Inspiration
As researchers ourselves, we know that cell biology has a context problem that affects researchers. The same gene, mutated two different ways, needs two completely different drugs. Yet, matching a tumor's actual mutation profile to the right drug is still mostly manual. A researcher cross-referencing pathway diagrams, drug labels, and papers by hand, with no curated answer for most real mutation combinations. We wanted a workbench that builds a live, causal model around your specific mutation data, not a static reference table.
What it does
Upload a tumor's mutation profile and the system builds it into a live pathway graph, then lets you ask natural-language questions about it. Behind the scenes, a deterministic lookup checks the graph first for a variant-specific drug match. Where the graph has no answer, a classifier trained on real DepMap LUAD CRISPR and mutation data predicts which pathway is still worth targeting. The output allows the user to clearly see what the most optimized pathway to continue with is, and why.
How we built it
We built a multi-agent pipeline on top of a Neo4j pathway graph: ingestion (CSV → LLM-hydrated mutations → KEGG pathways, streamed live via SSE), an agentic chat layer (natural language → Cypher → cited subgraph retrieval), and a drug-routing core (agent_pipeline/) — graph lookup → gap detection → ML fallback → synthesis. The classifier was trained on hundreds of real examples, built by filtering 440MB of DepMap CRISPR data and 580MB of mutation calls down to specific lung cancer cell lines. We evaluated it honestly with GroupKFold by gene, not random row splits, so reported performance reflects real generalization to an unseen mutation, not memorized gene identity.
Challenges we ran into
Our biggest challenge wasn't building the pipeline, it was trusting our own results enough to stop building and start questioning them. One of our refactors silently broke our gap-detection logic partway through, and it only surfaced because we ran the full pipeline end-to-end instead of assuming no errors meant it was working. We also hit a real data wall: with under 200 real training examples, building something that generalizes honestly, rather than just looks good on paper, took far more iteration than writing the original model did.

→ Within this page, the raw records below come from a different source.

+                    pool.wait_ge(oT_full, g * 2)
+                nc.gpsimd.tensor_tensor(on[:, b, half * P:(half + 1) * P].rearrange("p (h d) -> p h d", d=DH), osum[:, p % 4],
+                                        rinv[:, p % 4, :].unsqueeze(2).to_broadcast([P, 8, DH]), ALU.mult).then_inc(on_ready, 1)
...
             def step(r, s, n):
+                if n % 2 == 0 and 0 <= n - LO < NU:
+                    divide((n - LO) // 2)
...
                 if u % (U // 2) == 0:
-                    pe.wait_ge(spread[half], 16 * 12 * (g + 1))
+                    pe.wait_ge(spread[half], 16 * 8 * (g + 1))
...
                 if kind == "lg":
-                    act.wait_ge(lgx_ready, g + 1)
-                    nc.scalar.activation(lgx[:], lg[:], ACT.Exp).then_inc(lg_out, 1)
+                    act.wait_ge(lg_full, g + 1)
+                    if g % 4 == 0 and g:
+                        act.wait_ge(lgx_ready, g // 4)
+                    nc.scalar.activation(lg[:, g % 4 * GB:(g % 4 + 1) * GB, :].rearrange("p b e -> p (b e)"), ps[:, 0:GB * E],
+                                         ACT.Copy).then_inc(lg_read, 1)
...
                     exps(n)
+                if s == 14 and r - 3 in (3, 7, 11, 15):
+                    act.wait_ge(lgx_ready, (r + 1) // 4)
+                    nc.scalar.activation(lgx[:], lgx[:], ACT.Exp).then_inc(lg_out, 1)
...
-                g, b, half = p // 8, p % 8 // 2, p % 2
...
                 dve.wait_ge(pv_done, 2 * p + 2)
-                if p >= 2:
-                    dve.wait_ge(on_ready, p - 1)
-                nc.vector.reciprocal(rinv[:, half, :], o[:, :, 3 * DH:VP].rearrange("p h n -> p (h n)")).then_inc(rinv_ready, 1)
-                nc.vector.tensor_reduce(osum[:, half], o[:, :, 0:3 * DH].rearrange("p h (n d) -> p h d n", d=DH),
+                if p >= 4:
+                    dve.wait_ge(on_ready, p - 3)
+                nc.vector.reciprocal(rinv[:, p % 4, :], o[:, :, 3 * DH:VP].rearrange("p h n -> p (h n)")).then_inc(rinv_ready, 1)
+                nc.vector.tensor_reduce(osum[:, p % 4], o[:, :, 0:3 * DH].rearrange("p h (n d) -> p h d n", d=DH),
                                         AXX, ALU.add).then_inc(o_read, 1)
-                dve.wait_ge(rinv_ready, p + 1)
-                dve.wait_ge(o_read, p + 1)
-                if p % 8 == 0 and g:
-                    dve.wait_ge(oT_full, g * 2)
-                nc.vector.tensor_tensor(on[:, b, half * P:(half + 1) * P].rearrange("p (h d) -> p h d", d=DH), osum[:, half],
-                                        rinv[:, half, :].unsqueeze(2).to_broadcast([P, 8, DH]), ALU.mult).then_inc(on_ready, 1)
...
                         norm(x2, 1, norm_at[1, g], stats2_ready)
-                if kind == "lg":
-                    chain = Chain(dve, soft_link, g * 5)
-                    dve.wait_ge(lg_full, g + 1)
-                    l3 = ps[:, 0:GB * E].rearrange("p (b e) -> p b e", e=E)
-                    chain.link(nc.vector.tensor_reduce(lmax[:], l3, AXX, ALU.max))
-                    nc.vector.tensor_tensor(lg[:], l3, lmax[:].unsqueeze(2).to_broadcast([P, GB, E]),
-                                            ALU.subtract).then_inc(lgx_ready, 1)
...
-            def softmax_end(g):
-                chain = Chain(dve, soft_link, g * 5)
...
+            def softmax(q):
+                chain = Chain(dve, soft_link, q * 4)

Accomplishments that we're proud of
Catching a dangerous correctness bug before it ever reached a demo: our system initially matched KRAS G12D patients with G12C-only drugs, which would have been a real wrong recommendation if shown to a clinician or judge unchecked. We're equally proud of how we handled uncertainty, rather than letting the system guess silently, every output is explicitly tagged as either a confirmed database match or a model prediction, so everything is laid out clearly and accurately for the user.
What we learned
That trustworthy software in biology isn't about the model being right the first time, it's about building in enough friction to catch yourself when it's wrong. The bug that taught us this most clearly wasn't even in our code: a teammate's refactor silently broke our gap-detection logic, and only running the full pipeline end-to-end, instead of trusting that it ran without errors, surfaced it. We learned that "no error thrown" and "correct" are two completely different claims, and biology is exactly the domain where conflating them has real consequences.
What's next for Workbench
More real training data since PRISM drug-screen data would let us build direct mutation-to-drug predictions instead of the current per-pathway fallback. Beyond that, our actual goal is explicit causal inference and dynamic state-transition simulation of resistance evolution over time instead of a single-shot retrieval technique. Today's system reasons over a fixed snapshot of a tumor's pathway state; the version we want to build in the future simulates how that state changes as you intervene. This would allow researchers to accurately screen pathways before running them in the wet-lab, helping solve a billion dollar bottleneck.